Jessica s’en veut d’avoir des pensées noires, de penser qu’il ne reviendra pas. Pourtant, comment pourrait-elle faire autrement ? Le mois de septembre vient de débuter, l’été s’est écoulé et Zachary ne s’est pas réveillé. Voilà une constatation simple et percutante.


– Ce serait peut-être plus facile si on savait qui t’a fait ça, murmure l’adolescente après une minute de silence. On serait… soulagés. J’ai hâte de voir les enfoirés qui t’ont agressé en prison.

Avec un grognement, Jessica croise ses jambes et les bras sur sa poitrine.

– On pense que c’est Anthony. Vu qu’ils étaient plusieurs, peut-être Nick aussi. Mais on a rien pour les accuser, aucun témoignage, et ces enfoirés sont protégés par le manque de preuves. (Machinalement, Jess enroule une mèche de cheveux rouges autour de son doigt taché d’encre.) Il y a bien Elliot, qui a l’air de savoir des choses. Mais qui ne dit rien. C’est insupportable de les croiser au lycée. Tout le monde a été atterré d’apprendre que tu avais reçu trois coups de couteau ; même les personnes qui te regardaient de travers à cause de ce que tu as fait. Mais ces salauds nous dévisagent avec condescendance dans les couloirs, comme s’ils nous prenaient en pitié après ce qui t’est arrivé. Qu’ils aillent crever !

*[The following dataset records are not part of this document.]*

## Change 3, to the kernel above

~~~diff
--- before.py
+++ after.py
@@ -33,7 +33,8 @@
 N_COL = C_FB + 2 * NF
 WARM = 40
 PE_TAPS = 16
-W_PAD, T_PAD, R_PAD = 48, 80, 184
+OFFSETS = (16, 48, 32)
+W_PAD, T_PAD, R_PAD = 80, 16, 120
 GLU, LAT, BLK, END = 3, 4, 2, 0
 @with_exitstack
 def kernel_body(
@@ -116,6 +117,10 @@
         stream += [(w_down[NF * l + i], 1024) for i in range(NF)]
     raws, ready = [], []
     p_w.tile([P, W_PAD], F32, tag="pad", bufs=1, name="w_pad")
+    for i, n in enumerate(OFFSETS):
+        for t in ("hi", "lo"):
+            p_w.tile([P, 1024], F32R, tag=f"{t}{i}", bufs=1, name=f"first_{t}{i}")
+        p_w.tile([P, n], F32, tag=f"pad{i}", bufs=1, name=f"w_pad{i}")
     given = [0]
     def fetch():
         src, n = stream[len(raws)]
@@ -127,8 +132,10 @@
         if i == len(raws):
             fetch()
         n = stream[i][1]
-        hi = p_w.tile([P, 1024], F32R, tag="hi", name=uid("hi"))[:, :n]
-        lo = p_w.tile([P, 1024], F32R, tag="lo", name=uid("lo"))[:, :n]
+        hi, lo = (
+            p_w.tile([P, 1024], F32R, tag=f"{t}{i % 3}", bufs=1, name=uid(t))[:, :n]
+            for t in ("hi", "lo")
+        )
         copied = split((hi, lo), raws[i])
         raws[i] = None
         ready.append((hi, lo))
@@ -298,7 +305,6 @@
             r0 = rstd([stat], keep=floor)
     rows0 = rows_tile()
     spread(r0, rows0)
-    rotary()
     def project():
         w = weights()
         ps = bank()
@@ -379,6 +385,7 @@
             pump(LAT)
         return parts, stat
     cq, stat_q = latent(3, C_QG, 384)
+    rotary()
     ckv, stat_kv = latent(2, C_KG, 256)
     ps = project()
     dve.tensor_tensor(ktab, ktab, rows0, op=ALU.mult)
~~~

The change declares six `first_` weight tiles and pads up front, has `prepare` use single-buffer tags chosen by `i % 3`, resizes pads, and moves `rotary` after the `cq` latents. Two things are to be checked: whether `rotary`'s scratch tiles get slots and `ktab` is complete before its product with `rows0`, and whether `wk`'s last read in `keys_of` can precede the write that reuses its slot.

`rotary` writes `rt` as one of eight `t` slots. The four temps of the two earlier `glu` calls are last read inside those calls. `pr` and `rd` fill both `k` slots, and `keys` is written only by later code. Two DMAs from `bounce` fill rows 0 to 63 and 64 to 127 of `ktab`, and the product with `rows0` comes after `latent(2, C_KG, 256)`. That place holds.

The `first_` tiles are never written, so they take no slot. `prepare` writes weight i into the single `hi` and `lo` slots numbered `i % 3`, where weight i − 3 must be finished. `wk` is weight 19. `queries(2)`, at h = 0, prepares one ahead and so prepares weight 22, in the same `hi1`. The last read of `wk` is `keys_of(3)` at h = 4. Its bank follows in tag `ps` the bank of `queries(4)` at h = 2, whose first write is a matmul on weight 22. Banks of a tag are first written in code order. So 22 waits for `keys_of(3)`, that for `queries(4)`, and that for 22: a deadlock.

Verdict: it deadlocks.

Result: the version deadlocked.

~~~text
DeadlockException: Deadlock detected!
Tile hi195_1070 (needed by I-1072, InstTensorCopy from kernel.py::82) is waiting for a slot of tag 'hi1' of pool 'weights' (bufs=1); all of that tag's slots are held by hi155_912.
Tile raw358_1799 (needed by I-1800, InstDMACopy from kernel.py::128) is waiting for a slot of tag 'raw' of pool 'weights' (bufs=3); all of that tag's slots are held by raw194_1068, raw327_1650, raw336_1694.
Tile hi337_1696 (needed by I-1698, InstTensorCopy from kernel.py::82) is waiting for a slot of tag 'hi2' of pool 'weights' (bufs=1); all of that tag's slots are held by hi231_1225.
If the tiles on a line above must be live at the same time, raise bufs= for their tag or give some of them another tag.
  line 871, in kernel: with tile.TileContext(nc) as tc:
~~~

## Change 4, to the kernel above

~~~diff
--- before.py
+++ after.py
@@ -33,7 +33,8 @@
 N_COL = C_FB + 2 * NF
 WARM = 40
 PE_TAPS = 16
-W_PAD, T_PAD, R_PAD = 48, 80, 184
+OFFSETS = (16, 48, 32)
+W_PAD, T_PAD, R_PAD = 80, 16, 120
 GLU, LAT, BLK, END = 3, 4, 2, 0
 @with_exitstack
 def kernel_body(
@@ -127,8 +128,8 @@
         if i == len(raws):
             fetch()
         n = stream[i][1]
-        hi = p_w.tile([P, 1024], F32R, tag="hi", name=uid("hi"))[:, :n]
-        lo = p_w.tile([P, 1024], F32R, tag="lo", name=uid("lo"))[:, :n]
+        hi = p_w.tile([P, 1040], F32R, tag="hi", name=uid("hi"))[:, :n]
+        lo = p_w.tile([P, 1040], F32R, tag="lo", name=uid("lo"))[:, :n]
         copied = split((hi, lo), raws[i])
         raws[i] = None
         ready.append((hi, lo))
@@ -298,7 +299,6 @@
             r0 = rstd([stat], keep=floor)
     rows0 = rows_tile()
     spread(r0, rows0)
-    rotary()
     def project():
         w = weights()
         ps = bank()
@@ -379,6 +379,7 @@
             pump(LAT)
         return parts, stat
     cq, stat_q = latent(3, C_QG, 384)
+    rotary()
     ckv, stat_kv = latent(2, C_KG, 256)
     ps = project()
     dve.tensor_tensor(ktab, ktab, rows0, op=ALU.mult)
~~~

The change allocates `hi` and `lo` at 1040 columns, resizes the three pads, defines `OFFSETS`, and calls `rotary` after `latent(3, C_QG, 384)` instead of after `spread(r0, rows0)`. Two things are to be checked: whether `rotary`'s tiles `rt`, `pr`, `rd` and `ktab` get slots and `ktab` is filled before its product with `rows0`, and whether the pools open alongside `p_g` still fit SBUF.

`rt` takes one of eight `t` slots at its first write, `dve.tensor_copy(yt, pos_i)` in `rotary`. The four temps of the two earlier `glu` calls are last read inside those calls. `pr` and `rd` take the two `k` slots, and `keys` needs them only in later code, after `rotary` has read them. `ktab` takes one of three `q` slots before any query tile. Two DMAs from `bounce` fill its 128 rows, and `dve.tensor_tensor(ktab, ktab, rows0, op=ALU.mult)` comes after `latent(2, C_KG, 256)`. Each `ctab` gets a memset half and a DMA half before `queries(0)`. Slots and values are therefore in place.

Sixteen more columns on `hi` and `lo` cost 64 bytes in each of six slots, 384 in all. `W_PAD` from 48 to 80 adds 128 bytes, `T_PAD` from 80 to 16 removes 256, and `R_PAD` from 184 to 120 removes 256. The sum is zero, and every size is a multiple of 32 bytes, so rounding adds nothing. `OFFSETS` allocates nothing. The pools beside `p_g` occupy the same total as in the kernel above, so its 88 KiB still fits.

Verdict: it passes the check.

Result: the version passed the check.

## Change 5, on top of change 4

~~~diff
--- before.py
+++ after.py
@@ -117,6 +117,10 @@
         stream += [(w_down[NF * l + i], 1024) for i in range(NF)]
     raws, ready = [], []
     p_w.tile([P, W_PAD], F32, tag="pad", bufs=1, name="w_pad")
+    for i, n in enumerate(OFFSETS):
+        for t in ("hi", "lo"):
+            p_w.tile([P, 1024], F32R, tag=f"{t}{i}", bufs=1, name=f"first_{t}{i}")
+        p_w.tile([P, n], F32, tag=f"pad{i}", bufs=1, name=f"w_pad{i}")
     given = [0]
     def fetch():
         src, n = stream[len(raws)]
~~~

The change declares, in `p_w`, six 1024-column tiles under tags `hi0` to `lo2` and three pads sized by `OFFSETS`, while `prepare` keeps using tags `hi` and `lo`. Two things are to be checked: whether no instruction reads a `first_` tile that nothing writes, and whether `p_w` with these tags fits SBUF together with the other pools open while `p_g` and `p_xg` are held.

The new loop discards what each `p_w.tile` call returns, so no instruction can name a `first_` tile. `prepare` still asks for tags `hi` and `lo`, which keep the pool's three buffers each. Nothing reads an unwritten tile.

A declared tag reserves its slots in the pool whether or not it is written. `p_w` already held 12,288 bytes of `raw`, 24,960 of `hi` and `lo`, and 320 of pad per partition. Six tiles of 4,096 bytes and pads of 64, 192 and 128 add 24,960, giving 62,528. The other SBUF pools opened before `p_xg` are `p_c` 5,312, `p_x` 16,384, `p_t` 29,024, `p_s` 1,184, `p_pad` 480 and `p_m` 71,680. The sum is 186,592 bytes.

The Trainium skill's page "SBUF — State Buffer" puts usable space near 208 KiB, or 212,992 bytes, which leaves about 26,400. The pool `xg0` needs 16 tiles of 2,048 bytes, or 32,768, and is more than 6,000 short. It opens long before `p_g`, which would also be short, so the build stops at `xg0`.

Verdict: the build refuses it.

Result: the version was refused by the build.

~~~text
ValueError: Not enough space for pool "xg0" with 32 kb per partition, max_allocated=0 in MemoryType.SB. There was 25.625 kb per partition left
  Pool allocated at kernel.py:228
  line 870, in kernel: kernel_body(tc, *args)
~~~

Les joues rendues chaudes par la colère, Jess s’en veut aussitôt de s’être laissé emporter. Mais elle ne peut pas contenir toute la hargne et l’injustice qui brûlent dans ses entrailles depuis des semaines. Ils n’avaient pas le droit de faire subir ça à Zach. Pas alors que tout s’arrangeait dans sa vie, qu’il avait approfondi sa relation avec Mark, découvert sa famille paternelle, développé une amitié avec Dante. Pas alors que Jess et lui avaient commencé à sortir ensemble.

– Je suis dégoûtée, marmonne Jessica d’une voix tremblante. Dégoûtée de ce qu’ils t’ont fait. Si je pouvais… je sais que je devrais pas dire ça, mais j’adorerais les faire souffrir, à mon tour. Comme ils nous font souffrir, Lily Rose, Dante, Mark, ton père, ta tante et moi.

Dépassée par la vague d’émotions noires qui monte dans sa poitrine, Jessica attrape les doigts de Zach et les presse contre sa joue. Sa peau est froide, ses tendons saillants. Elle adore ses mains, grandes et fines comme celles d’un pianiste. Elle serait capable de les serrer entre les siennes pendant toute une journée. Comme elle pourrait observer pendant des heures son visage, ses pommettes marquées qui creusent ses joues, ses lèvres fines qui sourient timidement, ses yeux pâles qui réfléchissent sans arrêt.

– Zach, reviens, gémit-elle en pleurant dans la paume douce de l’adolescent. Je t’en supplie. J’ai besoin de toi. Me laisse pas toute seule. Reviens, Zach.

Mais il ne revient pas.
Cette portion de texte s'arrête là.